The obtained solutions have a singularity at the points \(z^2=1\) and at the Rayleigh point. The function \(\Delta\) is bounded at these points, but discontinuous. The function \(\omega\) is continuous at the point \(z=1\) and unbounded at the Rayleigh point.

Since the equations of elasticity were derived under the condition that the strains \(\Delta\) and \(\omega\) are small, the solution obtained is valid only outside a neighborhood of the Rayleigh point.

In the general case, the computation of the functions \(\Delta\), \(\omega\), \(u_\rho\), and \(u_\varphi\) is cumbersome. Therefore we shall confine ourselves to computing these functions on the lateral surface of the rods. This will make it possible to obtain the change in the shape of the rods during impact and to determine the stress waves along the lateral surface, which is important from the standpoint of experimental verification.

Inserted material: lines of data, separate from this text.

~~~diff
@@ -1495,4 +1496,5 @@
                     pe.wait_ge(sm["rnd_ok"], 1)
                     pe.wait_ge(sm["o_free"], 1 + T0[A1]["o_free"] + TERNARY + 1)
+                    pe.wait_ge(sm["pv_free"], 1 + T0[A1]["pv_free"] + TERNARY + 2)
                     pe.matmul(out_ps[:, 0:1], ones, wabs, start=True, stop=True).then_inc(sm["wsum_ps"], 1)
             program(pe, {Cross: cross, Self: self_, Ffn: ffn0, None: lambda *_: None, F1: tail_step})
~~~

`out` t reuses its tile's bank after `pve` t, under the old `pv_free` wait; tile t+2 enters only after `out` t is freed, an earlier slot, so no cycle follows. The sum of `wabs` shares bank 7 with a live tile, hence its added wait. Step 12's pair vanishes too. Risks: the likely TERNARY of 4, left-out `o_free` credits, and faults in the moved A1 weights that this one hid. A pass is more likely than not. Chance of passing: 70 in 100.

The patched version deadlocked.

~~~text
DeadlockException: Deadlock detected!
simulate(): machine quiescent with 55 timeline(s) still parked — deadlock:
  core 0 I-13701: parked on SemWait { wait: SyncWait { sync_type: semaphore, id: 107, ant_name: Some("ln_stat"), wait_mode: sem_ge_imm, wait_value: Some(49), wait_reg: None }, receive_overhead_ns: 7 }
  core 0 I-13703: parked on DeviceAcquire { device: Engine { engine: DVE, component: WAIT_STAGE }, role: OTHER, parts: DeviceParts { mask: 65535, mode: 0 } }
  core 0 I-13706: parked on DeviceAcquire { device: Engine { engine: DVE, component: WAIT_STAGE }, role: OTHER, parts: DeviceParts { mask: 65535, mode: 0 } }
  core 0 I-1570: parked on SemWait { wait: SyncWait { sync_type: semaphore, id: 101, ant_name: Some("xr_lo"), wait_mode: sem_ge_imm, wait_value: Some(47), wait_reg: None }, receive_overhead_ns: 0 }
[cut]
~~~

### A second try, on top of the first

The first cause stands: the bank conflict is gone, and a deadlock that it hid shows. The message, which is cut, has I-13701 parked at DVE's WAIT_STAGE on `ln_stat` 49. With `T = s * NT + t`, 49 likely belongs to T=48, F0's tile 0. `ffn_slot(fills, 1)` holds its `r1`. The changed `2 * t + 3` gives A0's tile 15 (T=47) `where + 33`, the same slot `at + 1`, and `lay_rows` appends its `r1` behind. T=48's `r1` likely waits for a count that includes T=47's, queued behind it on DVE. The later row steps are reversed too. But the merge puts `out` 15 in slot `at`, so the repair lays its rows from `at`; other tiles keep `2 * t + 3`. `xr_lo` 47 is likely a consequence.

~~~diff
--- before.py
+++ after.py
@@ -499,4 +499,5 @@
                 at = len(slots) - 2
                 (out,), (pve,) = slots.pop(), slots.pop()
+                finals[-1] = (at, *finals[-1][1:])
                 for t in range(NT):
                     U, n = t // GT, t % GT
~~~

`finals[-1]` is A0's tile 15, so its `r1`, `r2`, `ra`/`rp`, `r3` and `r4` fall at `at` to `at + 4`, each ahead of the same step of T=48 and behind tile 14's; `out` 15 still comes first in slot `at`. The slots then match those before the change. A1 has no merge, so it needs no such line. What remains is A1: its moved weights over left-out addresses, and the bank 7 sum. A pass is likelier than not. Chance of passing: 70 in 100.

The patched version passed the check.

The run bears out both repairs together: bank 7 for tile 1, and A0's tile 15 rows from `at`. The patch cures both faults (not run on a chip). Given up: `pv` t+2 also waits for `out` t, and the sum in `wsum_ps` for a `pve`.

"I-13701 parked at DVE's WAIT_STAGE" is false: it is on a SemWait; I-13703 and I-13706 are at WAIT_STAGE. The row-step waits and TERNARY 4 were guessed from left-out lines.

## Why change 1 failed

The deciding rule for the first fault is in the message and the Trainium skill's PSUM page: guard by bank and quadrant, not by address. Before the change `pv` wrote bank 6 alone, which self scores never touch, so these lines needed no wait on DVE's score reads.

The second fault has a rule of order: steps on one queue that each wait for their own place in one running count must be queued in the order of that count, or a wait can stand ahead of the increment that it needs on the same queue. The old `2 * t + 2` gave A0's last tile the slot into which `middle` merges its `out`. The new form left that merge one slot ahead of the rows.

The results of the calculations are presented in Figs. 2–4. The solution found is valid up to the time \(t=d/2a\), where \(d\) is the thickness of the rods. However, by virtue of the linearity of the equations, the solution for \(t<d/a\) can be found by the method of superposition.

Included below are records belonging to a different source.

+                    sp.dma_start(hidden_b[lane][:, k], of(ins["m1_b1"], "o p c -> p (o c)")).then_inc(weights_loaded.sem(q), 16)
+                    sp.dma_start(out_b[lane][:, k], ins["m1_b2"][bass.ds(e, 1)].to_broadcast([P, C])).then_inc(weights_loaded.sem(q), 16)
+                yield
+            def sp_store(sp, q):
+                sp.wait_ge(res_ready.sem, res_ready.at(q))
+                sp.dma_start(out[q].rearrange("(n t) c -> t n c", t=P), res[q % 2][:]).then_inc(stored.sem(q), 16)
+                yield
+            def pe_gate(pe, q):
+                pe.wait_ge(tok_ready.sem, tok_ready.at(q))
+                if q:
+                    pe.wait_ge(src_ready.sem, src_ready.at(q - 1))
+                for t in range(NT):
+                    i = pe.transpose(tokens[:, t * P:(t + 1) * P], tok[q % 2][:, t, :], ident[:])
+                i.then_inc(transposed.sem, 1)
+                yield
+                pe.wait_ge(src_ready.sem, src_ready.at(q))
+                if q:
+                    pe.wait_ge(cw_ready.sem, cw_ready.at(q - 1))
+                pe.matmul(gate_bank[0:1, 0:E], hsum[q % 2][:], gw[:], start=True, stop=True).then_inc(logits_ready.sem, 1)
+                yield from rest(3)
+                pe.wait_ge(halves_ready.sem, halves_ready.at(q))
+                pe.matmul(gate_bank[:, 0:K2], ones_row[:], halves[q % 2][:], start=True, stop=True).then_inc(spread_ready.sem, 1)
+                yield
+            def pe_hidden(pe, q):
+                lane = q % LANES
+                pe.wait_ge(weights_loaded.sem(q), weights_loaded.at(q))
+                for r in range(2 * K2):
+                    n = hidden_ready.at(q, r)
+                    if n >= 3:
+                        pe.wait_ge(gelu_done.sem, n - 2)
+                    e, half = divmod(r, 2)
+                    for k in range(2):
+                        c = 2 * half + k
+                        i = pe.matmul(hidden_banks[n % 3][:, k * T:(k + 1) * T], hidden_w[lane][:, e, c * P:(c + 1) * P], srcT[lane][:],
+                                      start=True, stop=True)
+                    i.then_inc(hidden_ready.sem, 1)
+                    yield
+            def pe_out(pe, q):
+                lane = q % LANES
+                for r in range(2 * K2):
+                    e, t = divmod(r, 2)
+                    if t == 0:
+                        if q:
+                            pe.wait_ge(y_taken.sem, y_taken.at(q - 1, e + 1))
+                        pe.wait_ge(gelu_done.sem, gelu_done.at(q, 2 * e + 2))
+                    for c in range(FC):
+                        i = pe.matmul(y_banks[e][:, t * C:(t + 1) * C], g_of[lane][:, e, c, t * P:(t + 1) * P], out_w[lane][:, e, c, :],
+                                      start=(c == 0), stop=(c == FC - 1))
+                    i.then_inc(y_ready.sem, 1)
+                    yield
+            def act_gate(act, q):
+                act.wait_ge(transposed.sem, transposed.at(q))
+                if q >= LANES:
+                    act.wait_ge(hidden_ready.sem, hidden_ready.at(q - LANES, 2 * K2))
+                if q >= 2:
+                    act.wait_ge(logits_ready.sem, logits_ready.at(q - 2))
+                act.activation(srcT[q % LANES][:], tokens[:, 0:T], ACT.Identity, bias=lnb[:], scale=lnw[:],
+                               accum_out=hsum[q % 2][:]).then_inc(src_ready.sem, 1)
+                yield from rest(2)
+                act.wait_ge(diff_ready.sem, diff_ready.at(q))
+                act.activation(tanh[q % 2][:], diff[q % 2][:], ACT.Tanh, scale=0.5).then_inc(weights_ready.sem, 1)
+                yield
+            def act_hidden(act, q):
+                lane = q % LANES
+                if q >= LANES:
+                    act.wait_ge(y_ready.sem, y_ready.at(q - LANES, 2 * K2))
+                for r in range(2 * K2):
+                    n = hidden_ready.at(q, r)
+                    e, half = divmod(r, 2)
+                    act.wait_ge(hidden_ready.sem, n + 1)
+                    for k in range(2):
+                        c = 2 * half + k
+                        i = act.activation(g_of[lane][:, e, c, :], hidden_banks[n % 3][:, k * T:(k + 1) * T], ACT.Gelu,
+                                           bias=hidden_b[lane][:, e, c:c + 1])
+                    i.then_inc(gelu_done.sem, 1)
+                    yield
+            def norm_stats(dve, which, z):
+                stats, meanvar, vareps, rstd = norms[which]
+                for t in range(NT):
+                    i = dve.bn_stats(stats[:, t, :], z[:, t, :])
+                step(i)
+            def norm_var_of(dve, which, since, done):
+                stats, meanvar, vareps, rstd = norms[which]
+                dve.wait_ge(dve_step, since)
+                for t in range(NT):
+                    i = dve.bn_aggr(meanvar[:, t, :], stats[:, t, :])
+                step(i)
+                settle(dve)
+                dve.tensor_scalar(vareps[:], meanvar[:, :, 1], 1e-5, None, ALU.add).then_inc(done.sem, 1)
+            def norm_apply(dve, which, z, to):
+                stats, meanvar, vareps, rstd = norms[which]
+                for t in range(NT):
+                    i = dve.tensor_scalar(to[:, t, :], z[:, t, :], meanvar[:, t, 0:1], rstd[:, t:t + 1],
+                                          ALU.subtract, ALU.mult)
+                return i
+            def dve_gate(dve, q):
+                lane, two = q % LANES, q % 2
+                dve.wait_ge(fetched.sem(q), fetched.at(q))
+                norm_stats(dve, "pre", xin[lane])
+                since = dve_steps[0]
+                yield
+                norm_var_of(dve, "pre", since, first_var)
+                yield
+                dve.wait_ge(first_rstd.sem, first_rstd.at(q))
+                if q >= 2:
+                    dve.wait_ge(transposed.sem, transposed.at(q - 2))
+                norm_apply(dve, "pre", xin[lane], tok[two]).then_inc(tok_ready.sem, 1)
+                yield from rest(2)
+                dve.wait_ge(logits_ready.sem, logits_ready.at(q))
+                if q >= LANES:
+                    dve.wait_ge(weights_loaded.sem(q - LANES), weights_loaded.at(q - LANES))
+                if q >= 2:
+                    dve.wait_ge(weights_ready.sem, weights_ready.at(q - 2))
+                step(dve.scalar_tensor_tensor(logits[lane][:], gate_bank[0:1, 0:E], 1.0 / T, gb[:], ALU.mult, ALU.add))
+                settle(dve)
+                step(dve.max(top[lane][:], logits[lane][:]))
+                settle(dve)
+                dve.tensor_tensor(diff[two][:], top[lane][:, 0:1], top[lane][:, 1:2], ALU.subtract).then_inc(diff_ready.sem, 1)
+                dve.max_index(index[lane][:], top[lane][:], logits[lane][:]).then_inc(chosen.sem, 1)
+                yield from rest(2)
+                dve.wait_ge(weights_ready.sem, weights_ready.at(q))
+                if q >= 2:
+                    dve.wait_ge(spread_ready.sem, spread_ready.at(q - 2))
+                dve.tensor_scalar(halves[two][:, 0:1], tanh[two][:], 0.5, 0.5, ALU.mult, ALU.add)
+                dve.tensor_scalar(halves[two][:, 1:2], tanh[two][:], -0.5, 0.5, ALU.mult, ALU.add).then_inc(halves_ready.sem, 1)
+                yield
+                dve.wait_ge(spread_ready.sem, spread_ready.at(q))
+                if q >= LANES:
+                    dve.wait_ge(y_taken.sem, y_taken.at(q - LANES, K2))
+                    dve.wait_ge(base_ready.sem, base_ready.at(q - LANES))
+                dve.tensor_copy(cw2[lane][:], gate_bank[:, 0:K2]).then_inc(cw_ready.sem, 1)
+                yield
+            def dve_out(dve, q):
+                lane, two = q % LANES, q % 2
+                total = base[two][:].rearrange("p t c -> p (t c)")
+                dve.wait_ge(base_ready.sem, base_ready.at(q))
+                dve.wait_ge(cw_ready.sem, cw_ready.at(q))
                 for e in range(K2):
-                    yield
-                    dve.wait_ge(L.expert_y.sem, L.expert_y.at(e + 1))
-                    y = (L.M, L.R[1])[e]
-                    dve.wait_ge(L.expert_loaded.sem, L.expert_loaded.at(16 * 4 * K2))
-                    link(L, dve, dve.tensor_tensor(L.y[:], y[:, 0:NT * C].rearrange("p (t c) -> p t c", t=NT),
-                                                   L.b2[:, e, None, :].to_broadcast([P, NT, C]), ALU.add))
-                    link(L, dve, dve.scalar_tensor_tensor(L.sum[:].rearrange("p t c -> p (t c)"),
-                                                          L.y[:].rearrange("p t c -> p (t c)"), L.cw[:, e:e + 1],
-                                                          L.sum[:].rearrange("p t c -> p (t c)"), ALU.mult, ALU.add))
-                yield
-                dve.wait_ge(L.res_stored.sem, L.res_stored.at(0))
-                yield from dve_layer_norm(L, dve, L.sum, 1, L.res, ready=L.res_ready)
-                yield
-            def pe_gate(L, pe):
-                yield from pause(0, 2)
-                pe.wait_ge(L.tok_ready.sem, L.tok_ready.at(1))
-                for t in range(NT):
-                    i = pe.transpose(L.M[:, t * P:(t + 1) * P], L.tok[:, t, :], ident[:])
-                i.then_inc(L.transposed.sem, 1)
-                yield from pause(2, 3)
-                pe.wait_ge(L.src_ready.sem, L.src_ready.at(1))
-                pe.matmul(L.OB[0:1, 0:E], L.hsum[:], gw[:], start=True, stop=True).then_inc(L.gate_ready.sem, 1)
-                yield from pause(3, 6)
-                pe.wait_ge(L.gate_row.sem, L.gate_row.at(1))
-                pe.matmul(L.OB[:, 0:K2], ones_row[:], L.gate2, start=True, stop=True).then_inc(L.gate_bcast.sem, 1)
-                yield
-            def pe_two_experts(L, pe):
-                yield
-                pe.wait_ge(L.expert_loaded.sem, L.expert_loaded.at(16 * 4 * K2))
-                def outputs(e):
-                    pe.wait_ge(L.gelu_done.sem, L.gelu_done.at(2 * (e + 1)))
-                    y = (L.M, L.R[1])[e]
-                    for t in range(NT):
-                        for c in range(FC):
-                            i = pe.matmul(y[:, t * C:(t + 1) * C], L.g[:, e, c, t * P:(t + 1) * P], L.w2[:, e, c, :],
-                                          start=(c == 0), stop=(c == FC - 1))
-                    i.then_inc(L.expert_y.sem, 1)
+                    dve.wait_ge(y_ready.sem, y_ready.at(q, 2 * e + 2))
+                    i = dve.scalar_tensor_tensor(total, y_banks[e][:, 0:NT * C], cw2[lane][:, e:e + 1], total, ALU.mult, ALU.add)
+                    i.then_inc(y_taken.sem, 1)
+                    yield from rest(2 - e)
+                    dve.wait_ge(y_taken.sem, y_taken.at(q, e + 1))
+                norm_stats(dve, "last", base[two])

Fig. 4: Change in the shape of the rod during collision \((t=d/a,\ \nu=0.1a)\). The notation is the same as in Fig. 2

For \(t>d/a\), unloading waves are reflected from the free surfaces. The solution of this problem is also found by the method of S. L. Sobolev; however, it is not considered in the present paper.

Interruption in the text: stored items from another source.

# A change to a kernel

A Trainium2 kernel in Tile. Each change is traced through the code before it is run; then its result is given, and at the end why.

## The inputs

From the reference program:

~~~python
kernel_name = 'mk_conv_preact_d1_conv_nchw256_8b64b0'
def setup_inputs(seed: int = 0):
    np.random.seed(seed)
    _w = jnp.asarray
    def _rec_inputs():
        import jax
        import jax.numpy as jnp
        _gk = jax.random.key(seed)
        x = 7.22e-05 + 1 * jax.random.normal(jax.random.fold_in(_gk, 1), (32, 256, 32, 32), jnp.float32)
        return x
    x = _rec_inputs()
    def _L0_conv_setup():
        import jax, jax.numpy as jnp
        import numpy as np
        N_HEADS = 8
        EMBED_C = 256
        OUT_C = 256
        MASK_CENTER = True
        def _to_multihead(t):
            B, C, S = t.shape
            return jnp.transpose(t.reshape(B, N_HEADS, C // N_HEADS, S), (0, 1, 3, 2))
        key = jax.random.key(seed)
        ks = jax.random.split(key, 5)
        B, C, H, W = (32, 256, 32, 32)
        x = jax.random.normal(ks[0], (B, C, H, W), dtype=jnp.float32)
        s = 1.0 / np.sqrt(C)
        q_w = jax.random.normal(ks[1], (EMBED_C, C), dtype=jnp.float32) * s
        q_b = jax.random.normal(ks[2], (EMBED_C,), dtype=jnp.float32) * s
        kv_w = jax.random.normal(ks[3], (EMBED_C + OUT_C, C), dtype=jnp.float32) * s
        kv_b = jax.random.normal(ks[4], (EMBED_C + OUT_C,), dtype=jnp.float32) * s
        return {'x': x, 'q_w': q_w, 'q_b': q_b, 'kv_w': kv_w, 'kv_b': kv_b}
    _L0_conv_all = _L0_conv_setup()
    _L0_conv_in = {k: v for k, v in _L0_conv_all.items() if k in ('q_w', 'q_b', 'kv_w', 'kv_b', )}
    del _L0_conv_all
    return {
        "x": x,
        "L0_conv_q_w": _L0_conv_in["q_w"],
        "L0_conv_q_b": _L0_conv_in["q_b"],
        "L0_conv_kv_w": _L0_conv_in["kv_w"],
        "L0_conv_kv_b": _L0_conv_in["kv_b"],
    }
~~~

Thus, a solution has been obtained for the two-dimensional problem of the elastic collision of rods. According to this solution, at an arbitrarily small collision velocity there exists a region in which the shear strains are arbitrarily large. Since at large shear strains plastic flow occurs, residual deformations caused by this flow always arise when rods collide. On this basis one may conclude that a perfectly elastic impact is impossible. This conclusion is consistent with the known fact that increasing the accuracy of an experiment for determining the limiting velocity of elastic impact leads to a significant decrease in the magnitude of this velocity. In an ideal experiment it would be equal to zero.

Received
7 VIII 1962

CITED LITERATURE

1. Ph. Frank, R. Mises, Differential and Integral Equations of Mathematical Physics, Ch. 12, Moscow–Leningrad, 1937.